▶ [Given records]:
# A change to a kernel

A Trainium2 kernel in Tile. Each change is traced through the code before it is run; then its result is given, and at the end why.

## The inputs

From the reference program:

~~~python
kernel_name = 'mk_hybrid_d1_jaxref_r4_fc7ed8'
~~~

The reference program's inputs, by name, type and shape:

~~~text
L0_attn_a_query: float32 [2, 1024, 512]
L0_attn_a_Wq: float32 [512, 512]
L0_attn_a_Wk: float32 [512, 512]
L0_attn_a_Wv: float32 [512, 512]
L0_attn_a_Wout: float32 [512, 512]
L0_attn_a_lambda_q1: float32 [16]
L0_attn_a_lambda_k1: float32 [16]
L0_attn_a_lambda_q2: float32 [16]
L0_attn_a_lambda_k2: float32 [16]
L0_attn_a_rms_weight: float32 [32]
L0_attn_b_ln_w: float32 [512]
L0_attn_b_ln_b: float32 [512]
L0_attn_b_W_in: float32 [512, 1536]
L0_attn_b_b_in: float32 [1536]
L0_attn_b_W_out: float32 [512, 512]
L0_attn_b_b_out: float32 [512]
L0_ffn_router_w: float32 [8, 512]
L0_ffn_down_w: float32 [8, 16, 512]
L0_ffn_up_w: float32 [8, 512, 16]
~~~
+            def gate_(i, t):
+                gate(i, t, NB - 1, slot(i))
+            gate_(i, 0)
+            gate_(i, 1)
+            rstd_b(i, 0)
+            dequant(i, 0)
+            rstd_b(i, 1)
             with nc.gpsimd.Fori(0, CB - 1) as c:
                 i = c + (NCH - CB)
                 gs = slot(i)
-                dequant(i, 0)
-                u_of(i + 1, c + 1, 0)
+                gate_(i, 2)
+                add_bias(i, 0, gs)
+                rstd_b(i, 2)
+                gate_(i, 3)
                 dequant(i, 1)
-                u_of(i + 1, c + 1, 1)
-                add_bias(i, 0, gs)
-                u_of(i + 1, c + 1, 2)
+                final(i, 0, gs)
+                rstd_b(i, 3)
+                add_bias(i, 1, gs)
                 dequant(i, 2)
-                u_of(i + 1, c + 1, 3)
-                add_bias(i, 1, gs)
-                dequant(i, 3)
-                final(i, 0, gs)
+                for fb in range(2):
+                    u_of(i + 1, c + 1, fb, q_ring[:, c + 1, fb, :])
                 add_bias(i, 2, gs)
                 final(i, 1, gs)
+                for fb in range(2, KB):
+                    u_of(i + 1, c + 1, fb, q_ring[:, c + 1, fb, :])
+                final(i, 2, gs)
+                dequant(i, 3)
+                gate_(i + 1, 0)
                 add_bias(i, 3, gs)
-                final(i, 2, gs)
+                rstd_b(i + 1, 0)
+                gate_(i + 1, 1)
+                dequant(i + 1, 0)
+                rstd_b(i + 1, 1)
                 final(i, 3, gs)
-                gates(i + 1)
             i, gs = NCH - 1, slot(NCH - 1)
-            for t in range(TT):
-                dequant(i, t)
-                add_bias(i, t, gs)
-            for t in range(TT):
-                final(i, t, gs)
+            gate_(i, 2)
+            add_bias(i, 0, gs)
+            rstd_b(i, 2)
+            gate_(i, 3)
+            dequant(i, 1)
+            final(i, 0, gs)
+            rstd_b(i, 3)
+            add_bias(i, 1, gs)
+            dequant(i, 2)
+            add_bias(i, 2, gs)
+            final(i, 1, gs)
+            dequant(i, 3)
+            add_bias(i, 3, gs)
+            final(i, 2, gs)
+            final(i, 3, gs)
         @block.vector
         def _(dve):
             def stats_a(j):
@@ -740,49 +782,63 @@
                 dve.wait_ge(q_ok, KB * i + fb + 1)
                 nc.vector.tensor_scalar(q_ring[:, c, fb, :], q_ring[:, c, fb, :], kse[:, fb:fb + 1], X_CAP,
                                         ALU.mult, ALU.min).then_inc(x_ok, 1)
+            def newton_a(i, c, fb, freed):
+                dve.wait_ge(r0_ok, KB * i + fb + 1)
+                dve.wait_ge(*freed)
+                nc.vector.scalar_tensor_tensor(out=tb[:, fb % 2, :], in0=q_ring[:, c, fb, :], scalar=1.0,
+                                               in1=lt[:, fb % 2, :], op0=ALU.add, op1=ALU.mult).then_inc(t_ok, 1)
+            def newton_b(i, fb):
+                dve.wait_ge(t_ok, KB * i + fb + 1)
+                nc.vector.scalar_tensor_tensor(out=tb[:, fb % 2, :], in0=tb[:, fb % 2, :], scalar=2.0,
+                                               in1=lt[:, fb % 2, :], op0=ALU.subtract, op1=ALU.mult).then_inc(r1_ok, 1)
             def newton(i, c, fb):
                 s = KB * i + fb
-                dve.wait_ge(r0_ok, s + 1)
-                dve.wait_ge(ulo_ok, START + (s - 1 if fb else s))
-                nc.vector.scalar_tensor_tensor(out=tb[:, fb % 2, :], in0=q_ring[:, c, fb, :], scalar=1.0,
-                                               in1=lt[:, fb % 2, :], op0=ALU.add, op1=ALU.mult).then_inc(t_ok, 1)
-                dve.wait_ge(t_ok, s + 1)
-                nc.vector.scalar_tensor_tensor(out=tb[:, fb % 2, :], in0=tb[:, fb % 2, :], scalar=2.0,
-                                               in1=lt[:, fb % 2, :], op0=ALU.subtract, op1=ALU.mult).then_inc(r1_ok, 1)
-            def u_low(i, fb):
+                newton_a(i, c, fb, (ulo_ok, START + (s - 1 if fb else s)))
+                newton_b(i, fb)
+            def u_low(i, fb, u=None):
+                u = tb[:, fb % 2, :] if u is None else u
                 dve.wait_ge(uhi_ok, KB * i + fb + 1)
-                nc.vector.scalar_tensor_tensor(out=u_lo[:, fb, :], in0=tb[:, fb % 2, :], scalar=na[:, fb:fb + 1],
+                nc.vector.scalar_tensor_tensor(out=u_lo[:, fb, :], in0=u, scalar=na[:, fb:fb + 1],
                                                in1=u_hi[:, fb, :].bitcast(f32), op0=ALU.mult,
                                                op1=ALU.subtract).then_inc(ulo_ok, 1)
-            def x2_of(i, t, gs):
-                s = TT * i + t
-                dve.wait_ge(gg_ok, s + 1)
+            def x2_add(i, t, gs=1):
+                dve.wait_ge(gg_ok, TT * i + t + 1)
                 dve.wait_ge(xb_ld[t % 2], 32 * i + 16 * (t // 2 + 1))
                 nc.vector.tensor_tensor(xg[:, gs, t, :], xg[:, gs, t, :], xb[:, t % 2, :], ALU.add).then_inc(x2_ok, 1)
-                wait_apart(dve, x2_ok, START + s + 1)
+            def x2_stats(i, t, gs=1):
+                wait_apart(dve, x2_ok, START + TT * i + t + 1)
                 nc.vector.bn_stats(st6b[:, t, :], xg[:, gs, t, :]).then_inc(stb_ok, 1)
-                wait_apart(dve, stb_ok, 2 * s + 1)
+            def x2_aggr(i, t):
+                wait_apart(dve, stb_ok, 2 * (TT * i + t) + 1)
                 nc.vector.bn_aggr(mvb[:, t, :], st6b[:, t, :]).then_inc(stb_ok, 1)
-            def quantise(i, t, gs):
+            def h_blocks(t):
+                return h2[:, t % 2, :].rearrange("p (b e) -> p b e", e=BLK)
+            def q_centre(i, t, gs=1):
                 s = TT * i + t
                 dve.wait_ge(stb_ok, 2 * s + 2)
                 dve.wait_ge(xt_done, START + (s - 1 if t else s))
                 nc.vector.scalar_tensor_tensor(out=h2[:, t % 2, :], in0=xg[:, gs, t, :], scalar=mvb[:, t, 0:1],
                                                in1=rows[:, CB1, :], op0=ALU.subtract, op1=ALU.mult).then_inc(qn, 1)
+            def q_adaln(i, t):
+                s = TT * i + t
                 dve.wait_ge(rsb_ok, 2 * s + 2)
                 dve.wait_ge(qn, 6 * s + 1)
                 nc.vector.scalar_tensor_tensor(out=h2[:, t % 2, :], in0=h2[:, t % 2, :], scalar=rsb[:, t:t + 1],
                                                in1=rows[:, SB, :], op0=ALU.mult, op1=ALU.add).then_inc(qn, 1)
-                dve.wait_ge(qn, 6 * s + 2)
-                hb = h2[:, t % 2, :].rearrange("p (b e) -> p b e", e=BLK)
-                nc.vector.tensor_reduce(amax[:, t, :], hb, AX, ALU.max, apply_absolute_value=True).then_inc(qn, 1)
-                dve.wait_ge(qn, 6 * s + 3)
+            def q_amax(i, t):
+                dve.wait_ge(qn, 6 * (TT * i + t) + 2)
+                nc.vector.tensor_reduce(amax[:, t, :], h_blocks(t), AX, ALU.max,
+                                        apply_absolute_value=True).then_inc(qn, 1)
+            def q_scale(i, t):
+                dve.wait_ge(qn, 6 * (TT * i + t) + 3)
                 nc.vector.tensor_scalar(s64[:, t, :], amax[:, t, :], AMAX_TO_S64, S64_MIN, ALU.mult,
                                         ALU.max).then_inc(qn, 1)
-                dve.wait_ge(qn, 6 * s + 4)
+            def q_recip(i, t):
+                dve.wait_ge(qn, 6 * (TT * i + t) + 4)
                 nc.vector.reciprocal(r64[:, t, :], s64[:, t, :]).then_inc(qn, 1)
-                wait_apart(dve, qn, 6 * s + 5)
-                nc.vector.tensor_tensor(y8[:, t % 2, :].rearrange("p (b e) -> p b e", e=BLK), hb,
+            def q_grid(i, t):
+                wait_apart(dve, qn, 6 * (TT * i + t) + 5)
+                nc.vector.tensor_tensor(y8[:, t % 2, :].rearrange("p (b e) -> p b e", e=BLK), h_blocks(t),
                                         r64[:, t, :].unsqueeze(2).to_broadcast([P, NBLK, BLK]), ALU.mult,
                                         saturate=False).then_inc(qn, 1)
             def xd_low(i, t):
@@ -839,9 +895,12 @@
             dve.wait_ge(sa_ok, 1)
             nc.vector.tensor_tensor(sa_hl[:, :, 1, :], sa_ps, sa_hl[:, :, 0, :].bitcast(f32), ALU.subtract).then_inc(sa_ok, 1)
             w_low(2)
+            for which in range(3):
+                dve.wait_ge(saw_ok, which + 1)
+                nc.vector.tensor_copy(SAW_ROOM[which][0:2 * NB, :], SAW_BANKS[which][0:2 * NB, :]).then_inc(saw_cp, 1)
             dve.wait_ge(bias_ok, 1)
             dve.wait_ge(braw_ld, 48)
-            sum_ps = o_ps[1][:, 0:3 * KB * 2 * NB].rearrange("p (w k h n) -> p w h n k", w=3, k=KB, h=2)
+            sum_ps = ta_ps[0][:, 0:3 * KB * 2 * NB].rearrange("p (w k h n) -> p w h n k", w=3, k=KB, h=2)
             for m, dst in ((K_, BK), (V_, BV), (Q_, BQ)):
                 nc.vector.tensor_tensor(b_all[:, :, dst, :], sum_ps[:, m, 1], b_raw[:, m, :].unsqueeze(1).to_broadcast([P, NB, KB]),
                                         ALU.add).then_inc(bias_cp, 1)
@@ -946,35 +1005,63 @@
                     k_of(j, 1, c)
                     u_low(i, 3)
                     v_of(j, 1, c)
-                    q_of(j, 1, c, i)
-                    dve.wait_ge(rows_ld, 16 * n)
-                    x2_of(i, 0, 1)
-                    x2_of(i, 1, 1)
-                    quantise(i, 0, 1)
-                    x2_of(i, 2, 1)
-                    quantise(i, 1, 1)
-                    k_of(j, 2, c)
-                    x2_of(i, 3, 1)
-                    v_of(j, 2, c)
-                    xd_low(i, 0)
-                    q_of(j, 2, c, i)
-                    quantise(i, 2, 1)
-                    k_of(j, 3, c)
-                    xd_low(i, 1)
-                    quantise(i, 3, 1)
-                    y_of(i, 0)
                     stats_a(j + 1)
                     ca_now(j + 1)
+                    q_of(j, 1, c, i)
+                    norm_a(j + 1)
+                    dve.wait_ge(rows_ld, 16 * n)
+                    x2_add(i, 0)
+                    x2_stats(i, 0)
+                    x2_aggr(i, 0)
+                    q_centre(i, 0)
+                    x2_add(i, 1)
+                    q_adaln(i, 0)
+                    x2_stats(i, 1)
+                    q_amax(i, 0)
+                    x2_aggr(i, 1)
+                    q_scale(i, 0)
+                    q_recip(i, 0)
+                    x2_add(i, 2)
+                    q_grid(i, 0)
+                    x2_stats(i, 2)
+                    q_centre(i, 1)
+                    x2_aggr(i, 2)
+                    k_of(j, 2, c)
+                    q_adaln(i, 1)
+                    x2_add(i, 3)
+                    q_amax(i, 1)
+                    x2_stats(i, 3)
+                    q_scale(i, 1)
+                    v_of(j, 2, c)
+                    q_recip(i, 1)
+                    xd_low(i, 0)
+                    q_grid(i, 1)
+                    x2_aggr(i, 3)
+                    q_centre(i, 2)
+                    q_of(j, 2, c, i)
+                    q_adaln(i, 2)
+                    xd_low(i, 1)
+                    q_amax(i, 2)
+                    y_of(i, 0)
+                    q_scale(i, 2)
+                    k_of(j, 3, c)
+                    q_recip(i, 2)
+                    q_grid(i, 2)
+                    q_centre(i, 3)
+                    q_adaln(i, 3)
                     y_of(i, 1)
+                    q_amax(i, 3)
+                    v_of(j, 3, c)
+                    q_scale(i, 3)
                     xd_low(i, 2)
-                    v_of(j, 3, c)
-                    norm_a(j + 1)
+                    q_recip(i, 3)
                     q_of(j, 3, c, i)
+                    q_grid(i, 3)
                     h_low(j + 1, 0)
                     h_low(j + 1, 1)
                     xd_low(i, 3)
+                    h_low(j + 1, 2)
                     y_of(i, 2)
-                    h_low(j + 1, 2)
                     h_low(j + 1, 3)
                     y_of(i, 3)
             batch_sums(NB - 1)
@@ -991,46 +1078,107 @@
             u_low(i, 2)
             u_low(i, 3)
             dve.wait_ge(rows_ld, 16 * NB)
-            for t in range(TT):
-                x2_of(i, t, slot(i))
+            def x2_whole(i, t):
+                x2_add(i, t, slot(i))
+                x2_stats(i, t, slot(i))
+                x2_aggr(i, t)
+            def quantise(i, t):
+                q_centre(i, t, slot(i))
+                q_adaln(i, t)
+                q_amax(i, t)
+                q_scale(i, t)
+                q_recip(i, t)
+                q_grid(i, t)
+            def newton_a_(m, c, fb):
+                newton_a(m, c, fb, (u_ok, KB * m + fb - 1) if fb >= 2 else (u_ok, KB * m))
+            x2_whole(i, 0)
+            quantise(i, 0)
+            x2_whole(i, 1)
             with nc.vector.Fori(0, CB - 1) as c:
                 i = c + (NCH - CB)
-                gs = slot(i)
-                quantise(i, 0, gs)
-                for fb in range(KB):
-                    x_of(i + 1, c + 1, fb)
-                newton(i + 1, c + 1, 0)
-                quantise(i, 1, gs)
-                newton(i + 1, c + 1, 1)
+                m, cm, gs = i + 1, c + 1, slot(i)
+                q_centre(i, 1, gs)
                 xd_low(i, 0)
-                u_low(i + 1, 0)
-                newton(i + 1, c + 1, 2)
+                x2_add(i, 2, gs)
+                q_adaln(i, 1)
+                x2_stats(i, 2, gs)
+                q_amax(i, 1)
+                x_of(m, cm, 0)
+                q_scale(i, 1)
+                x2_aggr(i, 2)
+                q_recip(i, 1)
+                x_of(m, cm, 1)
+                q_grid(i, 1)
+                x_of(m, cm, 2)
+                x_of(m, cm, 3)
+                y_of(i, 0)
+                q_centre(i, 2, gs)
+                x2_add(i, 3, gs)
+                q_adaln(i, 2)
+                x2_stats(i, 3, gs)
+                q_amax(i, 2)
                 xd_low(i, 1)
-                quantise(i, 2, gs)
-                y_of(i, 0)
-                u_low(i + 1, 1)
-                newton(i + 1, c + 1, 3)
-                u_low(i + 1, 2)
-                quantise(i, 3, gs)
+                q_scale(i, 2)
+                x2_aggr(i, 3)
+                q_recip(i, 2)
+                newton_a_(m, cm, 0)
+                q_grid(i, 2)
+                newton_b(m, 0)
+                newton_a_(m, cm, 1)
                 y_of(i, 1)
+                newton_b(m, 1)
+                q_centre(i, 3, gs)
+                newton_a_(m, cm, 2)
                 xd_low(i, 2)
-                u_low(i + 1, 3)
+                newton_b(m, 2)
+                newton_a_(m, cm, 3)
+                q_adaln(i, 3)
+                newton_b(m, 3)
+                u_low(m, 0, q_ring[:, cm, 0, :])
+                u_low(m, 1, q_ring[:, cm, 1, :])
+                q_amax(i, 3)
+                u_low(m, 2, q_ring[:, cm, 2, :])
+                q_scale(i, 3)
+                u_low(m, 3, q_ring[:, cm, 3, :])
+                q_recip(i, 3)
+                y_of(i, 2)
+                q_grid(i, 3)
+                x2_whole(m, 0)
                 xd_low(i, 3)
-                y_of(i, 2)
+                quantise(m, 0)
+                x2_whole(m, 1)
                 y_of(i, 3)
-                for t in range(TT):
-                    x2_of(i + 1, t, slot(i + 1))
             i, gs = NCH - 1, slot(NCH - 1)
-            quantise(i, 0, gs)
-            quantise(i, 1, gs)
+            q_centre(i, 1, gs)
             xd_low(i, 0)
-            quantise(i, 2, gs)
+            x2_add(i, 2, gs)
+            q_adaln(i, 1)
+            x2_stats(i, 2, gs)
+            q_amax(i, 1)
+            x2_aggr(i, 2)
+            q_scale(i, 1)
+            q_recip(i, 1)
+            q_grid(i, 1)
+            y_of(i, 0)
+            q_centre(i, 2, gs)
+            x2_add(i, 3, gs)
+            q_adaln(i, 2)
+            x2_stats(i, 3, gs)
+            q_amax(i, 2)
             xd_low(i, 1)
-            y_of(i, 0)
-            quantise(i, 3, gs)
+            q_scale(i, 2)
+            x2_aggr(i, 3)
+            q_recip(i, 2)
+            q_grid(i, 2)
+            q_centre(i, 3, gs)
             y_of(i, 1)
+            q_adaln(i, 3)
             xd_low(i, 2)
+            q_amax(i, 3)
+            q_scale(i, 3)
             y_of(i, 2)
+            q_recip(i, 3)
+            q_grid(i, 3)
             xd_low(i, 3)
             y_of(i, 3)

▶ [Activity]:
Indicate how many lines of the material contain the string "program", giving the number and nothing more.

▶ [Response for this exercise]:
2